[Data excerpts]
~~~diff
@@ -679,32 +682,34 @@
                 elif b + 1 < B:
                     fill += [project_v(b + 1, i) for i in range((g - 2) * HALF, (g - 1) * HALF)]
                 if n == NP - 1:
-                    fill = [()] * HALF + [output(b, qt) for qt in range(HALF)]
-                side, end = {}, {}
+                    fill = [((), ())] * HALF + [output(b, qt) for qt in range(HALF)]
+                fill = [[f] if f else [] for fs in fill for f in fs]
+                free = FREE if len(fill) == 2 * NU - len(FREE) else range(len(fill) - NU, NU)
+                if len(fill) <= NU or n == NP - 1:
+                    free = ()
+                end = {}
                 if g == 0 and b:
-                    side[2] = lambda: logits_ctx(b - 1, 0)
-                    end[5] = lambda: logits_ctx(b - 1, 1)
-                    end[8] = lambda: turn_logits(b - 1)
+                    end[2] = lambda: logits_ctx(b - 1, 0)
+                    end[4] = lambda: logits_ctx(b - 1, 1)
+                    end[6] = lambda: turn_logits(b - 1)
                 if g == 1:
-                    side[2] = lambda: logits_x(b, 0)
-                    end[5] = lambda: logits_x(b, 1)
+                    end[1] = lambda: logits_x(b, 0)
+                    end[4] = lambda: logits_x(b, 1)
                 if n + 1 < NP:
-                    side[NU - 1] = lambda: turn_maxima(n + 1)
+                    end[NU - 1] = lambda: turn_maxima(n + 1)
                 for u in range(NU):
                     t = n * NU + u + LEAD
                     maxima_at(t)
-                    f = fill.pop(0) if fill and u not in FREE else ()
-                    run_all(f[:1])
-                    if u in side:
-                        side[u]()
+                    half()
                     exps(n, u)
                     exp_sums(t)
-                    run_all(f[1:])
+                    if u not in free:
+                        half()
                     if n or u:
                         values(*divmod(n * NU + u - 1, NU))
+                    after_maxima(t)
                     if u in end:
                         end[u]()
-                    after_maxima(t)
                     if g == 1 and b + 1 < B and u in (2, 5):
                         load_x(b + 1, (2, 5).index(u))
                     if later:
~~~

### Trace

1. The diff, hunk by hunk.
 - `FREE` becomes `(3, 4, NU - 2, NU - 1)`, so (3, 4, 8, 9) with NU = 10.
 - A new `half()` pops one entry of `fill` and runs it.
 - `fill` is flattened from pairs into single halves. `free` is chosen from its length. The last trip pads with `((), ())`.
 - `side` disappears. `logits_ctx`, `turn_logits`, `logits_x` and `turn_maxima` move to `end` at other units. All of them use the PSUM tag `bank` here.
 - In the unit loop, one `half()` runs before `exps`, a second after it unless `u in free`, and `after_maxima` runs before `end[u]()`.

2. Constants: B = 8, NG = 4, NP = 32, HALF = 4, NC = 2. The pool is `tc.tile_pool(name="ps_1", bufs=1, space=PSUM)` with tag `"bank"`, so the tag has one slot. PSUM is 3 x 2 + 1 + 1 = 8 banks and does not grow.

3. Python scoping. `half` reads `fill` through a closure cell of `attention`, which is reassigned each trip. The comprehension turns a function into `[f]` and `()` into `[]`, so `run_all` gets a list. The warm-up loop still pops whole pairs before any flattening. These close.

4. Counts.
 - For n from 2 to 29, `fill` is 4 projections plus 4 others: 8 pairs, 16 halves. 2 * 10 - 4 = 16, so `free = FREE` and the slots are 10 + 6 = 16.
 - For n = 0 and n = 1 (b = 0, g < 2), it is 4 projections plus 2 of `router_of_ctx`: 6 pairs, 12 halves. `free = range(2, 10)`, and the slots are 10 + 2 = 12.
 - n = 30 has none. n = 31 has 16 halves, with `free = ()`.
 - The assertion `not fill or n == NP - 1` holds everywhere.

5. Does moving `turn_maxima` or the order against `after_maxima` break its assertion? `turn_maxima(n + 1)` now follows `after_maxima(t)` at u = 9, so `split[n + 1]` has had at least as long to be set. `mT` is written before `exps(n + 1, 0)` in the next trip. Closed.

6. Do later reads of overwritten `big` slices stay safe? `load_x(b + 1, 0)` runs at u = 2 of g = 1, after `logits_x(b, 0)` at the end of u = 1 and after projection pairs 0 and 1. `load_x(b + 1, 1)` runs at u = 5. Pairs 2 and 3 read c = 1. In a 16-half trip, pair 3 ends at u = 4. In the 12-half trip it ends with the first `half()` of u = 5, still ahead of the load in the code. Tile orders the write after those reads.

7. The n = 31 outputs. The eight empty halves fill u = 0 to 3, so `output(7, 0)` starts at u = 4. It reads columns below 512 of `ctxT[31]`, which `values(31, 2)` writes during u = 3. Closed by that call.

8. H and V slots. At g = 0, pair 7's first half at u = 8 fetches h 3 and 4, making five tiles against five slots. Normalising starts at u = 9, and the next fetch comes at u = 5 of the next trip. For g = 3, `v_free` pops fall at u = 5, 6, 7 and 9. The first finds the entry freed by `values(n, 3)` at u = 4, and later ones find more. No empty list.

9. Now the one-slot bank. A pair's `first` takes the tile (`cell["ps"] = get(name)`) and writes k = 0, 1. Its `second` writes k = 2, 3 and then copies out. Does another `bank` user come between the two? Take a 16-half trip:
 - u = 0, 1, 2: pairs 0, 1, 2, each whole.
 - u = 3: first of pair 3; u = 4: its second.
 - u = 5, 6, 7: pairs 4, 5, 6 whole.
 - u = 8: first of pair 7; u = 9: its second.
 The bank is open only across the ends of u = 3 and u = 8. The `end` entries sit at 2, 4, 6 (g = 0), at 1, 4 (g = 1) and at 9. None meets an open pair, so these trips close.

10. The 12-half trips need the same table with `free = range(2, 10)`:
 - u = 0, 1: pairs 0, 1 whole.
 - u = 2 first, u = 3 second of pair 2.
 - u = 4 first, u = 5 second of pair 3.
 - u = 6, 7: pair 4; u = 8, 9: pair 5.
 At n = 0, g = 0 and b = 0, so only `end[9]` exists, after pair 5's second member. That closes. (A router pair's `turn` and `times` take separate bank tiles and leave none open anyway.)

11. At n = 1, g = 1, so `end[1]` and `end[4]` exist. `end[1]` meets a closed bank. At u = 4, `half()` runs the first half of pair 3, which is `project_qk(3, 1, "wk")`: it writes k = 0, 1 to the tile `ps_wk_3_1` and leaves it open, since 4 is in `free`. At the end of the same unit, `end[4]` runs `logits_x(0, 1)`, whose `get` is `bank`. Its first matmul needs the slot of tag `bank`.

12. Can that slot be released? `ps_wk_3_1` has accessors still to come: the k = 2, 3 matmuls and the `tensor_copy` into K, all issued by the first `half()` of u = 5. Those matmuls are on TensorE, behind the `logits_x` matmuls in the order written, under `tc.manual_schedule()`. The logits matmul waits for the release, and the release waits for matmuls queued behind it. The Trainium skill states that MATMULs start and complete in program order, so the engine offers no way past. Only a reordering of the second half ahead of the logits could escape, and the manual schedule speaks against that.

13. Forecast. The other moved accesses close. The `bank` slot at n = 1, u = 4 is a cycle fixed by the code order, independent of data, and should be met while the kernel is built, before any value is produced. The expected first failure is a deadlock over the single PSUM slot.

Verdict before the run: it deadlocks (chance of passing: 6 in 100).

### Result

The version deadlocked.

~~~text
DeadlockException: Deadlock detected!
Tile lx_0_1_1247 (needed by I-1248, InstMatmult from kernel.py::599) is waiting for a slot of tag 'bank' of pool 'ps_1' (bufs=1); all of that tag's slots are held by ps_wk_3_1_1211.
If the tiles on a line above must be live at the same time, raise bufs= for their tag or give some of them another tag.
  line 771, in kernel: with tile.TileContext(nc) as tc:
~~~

● Task to complete: What you give back must be the stretch above, starting at the line with "- u = 4 first, u = 5 second of pair 3." and ending at the line with "At n = 0, g", copied exactly.

● Written response:
 - u = 4 first, u = 5 second of pair 3.
 - u = 6, 7: pair 4; u = 8, 9: pair 5.
 At n = 0, g = 0 and b = 0, so only `end[9]` exists, after pair 5's second member. That closes. (A router pair's `turn` and `times` take separate bank tiles and leave none open anyway.)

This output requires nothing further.